> _Exercise prompt_: Copy every record that follows, word for word.

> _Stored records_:
╭──

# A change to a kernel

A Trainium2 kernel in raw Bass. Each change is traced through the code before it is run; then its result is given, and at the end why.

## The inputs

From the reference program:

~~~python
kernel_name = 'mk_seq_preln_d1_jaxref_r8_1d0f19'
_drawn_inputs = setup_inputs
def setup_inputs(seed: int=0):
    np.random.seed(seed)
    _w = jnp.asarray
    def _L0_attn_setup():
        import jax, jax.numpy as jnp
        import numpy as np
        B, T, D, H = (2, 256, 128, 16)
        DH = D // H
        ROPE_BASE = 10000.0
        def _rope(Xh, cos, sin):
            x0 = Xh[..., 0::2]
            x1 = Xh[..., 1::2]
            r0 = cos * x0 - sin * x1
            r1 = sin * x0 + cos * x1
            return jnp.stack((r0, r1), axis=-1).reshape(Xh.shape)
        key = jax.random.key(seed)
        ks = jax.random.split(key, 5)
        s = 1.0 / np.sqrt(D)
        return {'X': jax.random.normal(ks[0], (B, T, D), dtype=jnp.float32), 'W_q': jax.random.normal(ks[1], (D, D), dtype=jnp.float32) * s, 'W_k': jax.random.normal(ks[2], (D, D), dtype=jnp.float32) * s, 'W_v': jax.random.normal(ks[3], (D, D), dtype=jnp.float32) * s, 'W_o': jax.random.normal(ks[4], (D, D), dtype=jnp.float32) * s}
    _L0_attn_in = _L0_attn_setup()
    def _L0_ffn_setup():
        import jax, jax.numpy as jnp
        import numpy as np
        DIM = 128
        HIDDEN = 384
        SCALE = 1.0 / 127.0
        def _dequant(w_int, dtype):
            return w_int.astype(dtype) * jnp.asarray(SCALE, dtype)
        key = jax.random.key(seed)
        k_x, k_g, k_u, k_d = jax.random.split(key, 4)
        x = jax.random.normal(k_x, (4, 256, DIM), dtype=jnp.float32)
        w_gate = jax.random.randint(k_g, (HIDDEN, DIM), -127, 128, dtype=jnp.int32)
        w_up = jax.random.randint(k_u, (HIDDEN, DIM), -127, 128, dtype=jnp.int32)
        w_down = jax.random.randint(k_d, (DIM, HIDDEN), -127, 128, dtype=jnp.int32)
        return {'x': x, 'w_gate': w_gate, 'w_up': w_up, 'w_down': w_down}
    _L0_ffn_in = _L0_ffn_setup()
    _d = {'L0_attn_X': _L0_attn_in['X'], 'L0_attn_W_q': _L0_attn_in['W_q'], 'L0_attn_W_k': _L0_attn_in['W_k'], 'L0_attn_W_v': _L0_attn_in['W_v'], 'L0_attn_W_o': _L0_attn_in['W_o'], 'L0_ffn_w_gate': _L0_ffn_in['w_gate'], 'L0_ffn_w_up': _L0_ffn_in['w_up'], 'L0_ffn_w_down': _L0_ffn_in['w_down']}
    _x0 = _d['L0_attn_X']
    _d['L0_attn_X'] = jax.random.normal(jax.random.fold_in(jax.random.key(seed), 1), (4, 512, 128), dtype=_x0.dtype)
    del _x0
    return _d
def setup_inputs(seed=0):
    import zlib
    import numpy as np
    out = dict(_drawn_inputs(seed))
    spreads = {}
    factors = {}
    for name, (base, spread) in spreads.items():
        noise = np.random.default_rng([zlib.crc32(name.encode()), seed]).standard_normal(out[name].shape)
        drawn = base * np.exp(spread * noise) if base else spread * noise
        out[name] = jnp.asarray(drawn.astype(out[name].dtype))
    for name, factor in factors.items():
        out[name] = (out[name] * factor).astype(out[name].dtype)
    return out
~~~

╰──

> _Result of the task_:
# A change to a kernel

A Trainium2 kernel in raw Bass. Each change is traced through the code before it is run; then its result is given, and at the end why.

## The inputs

From the reference program:

~~~python
kernel_name = 'mk_seq_preln_d1_jaxref_r8_1d0f19'
_drawn_inputs = setup_inputs
def setup_inputs(seed: int=0):
    np.random.seed(seed)
    _w = jnp.asarray
    def _L0_attn_setup():
        import jax, jax.numpy as jnp
        import numpy as np
        B, T, D, H = (2, 256, 128, 16)
        DH = D // H
        ROPE_BASE = 10000.0
        def _rope(Xh, cos, sin):
            x0 = Xh[..., 0::2]
            x1 = Xh[..., 1::2]
            r0 = cos * x0 - sin * x1
            r1 = sin * x0 + cos * x1
            return jnp.stack((r0, r1), axis=-1).reshape(Xh.shape)
        key = jax.random.key(seed)
        ks = jax.random.split(key, 5)
        s = 1.0 / np.sqrt(D)
        return {'X': jax.random.normal(ks[0], (B, T, D), dtype=jnp.float32), 'W_q': jax.random.normal(ks[1], (D, D), dtype=jnp.float32) * s, 'W_k': jax.random.normal(ks[2], (D, D), dtype=jnp.float32) * s, 'W_v': jax.random.normal(ks[3], (D, D), dtype=jnp.float32) * s, 'W_o': jax.random.normal(ks[4], (D, D), dtype=jnp.float32) * s}
    _L0_attn_in = _L0_attn_setup()
    def _L0_ffn_setup():
        import jax, jax.numpy as jnp
        import numpy as np
        DIM = 128
        HIDDEN = 384
        SCALE = 1.0 / 127.0
        def _dequant(w_int, dtype):
            return w_int.astype(dtype) * jnp.asarray(SCALE, dtype)
        key = jax.random.key(seed)
        k_x, k_g, k_u, k_d = jax.random.split(key, 4)
        x = jax.random.normal(k_x, (4, 256, DIM), dtype=jnp.float32)
        w_gate = jax.random.randint(k_g, (HIDDEN, DIM), -127, 128, dtype=jnp.int32)
        w_up = jax.random.randint(k_u, (HIDDEN, DIM), -127, 128, dtype=jnp.int32)
        w_down = jax.random.randint(k_d, (DIM, HIDDEN), -127, 128, dtype=jnp.int32)
        return {'x': x, 'w_gate': w_gate, 'w_up': w_up, 'w_down': w_down}
    _L0_ffn_in = _L0_ffn_setup()
    _d = {'L0_attn_X': _L0_attn_in['X'], 'L0_attn_W_q': _L0_attn_in['W_q'], 'L0_attn_W_k': _L0_attn_in['W_k'], 'L0_attn_W_v': _L0_attn_in['W_v'], 'L0_attn_W_o': _L0_attn_in['W_o'], 'L0_ffn_w_gate': _L0_ffn_in['w_gate'], 'L0_ffn_w_up': _L0_ffn_in['w_up'], 'L0_ffn_w_down': _L0_ffn_in['w_down']}
    _x0 = _d['L0_attn_X']
    _d['L0_attn_X'] = jax.random.normal(jax.random.fold_in(jax.random.key(seed), 1), (4, 512, 128), dtype=_x0.dtype)
    del _x0
    return _d
def setup_inputs(seed=0):
    import zlib
    import numpy as np
    out = dict(_drawn_inputs(seed))
    spreads = {}
    factors = {}
    for name, (base, spread) in spreads.items():
        noise = np.random.default_rng([zlib.crc32(name.encode()), seed]).standard_normal(out[name].shape)
        drawn = base * np.exp(spread * noise) if base else spread * noise
        out[name] = jnp.asarray(drawn.astype(out[name].dtype))
    for name, factor in factors.items():
        out[name] = (out[name] * factor).astype(out[name].dtype)
    return out
~~~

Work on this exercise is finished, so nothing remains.